Es la ocasión de planear encuentros en fechas especiales, de decidir dónde cenas el 24, dónde comes el 25, cómo te tomarás las uvas. ¡Y de pensar en los modelitos! Tienes que ir cuadrando lo que te irás poniendo en cada uno de esos encuentros. Desempolvas les lentejuelas, rebuscas entre tus tacones de vértigo, revisas las plumas y las pieles. Piensas en recogidos (¿quizás una visita a la peluquería?), en lazos para el pelo, en barras de labios rojo pasión, en uñas con manicura especial.

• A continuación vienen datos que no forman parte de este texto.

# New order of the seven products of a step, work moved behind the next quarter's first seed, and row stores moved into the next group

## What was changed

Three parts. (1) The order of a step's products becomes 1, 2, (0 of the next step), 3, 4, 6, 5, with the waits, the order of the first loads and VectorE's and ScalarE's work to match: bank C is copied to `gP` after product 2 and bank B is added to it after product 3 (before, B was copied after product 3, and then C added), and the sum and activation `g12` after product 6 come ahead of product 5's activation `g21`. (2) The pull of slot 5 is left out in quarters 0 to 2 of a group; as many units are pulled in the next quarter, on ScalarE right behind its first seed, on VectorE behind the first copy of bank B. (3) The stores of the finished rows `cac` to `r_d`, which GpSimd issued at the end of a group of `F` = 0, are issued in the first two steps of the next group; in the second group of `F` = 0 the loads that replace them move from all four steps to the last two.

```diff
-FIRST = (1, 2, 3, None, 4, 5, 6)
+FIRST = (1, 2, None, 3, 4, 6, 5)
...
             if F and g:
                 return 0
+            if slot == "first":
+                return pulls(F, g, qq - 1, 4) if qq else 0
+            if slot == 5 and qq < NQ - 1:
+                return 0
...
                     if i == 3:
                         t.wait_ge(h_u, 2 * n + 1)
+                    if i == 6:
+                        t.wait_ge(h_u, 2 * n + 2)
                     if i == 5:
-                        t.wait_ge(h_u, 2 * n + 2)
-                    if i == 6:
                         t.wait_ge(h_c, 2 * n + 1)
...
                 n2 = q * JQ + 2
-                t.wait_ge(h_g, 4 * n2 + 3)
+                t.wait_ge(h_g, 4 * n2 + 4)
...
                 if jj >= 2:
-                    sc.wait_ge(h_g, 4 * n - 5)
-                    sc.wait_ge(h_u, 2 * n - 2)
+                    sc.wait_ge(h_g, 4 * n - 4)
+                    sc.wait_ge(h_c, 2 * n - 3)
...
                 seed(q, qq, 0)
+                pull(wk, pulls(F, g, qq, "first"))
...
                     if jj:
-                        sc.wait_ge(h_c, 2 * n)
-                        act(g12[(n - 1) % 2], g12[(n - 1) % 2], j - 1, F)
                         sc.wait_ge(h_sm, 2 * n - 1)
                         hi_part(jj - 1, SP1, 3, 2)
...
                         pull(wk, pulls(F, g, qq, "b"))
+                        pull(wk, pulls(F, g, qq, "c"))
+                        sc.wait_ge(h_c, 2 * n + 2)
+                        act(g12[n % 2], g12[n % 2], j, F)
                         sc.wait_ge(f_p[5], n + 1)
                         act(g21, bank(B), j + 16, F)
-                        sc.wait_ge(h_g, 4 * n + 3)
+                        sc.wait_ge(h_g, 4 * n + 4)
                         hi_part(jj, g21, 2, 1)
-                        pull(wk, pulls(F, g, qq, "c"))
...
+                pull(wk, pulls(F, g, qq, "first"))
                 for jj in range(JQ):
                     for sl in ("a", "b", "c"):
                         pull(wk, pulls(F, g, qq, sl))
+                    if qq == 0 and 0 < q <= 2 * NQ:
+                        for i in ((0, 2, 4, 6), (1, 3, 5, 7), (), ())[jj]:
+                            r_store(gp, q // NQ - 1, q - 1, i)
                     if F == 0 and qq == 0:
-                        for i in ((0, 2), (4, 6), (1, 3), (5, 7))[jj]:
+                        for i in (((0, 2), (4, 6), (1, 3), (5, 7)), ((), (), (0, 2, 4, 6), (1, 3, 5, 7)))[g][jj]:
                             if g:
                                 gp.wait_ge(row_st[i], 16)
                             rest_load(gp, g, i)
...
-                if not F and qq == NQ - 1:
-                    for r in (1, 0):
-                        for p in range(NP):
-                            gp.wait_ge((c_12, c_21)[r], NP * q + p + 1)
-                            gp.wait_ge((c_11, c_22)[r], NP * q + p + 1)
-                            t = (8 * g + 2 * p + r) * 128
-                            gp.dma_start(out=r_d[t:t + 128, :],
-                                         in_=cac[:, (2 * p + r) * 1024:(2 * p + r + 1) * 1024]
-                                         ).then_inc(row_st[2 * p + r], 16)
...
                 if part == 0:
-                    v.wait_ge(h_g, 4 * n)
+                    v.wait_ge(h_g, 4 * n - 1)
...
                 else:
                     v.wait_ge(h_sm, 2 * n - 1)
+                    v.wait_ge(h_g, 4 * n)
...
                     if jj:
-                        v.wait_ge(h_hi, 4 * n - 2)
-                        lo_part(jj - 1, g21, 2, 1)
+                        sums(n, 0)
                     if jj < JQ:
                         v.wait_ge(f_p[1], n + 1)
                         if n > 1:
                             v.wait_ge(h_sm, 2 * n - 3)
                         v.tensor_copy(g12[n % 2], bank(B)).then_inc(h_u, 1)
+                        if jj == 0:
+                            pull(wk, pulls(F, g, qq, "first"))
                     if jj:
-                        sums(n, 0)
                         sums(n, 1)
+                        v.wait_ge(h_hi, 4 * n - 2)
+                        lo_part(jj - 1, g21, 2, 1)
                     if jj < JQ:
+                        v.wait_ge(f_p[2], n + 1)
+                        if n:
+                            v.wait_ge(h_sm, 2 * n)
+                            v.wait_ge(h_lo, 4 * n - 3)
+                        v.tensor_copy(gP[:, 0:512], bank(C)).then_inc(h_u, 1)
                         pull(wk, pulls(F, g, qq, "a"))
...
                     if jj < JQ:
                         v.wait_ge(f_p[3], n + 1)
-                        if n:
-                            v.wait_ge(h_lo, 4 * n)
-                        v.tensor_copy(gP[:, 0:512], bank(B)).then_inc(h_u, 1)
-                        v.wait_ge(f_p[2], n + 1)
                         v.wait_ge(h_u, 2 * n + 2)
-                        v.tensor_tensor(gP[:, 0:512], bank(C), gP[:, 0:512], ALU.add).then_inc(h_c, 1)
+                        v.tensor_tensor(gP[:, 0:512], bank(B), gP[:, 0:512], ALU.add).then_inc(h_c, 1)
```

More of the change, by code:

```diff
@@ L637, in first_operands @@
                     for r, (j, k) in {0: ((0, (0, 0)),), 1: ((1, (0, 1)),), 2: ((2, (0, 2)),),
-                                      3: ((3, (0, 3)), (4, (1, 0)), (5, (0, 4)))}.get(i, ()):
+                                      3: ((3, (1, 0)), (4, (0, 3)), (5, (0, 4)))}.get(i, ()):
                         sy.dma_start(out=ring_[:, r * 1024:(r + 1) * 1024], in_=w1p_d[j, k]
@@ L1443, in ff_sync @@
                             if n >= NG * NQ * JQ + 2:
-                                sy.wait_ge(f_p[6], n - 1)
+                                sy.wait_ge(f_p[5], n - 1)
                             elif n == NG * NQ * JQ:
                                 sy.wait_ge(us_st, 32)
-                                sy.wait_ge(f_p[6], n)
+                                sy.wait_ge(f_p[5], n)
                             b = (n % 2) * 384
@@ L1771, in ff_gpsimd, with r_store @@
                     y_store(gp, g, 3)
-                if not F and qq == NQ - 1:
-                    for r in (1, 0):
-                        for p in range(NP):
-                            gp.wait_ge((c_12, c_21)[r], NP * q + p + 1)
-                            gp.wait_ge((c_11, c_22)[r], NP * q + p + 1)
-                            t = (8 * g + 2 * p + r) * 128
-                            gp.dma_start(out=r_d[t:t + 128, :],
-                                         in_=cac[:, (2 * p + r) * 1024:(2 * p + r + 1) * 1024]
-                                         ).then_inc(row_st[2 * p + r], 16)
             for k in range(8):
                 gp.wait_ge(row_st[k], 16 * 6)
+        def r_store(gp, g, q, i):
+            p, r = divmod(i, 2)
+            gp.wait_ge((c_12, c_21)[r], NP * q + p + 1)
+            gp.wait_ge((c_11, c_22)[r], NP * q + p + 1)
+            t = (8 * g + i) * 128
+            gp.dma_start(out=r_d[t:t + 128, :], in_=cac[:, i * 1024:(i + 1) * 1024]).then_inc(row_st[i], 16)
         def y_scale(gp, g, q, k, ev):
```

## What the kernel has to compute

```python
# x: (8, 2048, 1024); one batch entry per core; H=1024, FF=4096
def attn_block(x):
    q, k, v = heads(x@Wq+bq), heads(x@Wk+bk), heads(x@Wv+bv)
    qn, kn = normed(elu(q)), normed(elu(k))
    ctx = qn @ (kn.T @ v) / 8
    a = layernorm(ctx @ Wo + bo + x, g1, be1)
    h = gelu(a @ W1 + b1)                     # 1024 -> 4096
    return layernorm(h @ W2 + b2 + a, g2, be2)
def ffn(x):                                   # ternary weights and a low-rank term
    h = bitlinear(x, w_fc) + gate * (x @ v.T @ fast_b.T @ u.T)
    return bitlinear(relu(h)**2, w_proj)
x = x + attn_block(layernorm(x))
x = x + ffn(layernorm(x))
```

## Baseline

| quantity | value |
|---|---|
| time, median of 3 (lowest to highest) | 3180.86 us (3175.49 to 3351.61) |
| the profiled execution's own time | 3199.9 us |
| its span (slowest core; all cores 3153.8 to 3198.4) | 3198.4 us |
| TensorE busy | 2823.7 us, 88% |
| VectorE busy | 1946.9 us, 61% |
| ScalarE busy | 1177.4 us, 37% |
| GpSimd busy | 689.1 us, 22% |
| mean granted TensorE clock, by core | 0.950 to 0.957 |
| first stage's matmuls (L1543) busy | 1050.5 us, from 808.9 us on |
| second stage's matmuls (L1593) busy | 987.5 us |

¡Hay que celebrar! Comer, brindar, saltar, bailar, querer, abrazar y besar. Dar gracias por lo que tenemos y recordar lo que hemos perdido. Ser un poco benevolentes con nosotros mismos: deja ya de pensar en si ese pantalón te queda bien… llevas todo el año trabajando, cumpliendo, pagando facturas, siendo un ciudadano ejemplar. Es el momento de darte un respiro y de olvidar tanta norma. De alegrarse por seguir aquí un año más, por tener con quién salir a cantar, a reír, a llorar… o compartir la resaca. Lo que sea. Recuerda: siempre hay motivos para bailar. Después de la tormenta sale el sol. Y, total, cuando te caes… vuelves a levantarte. Mañana será otro día. Ponte guapo, o guapa, sal y disfruta. Porque este regalo que es la vida ocurre una sola vez. Y cuando tengas 120 años (o más) pensarás que pasó en un suspiro. Y no te arrepentirás de lo que hiciste, sino de lo que dejaste pasar por pereza o miedo o el qué dirán. Quiere y te querrán. Regala y disfruta viendo la cara de alegría de quien reciba tu sorpresa. Da gracias, reparte alegría… y harás del mundo un lugar mejor sólo con tu presencia. Deja de exigirte tanto: lo estás haciendo muy, pero que muy, bien. Lo estás bordando – no me lo discutas.

Corre: sal a disfrutar de lo que te ofrece el mundo. Pero recuerda poner los zapatos a la vista y acostarte temprano el día 5, que si no, no pasan los Reyes por tu casa (o te dejan carbón).

Mis mejores deseos en estas fechas: ¡FELIZ NAVIDAD!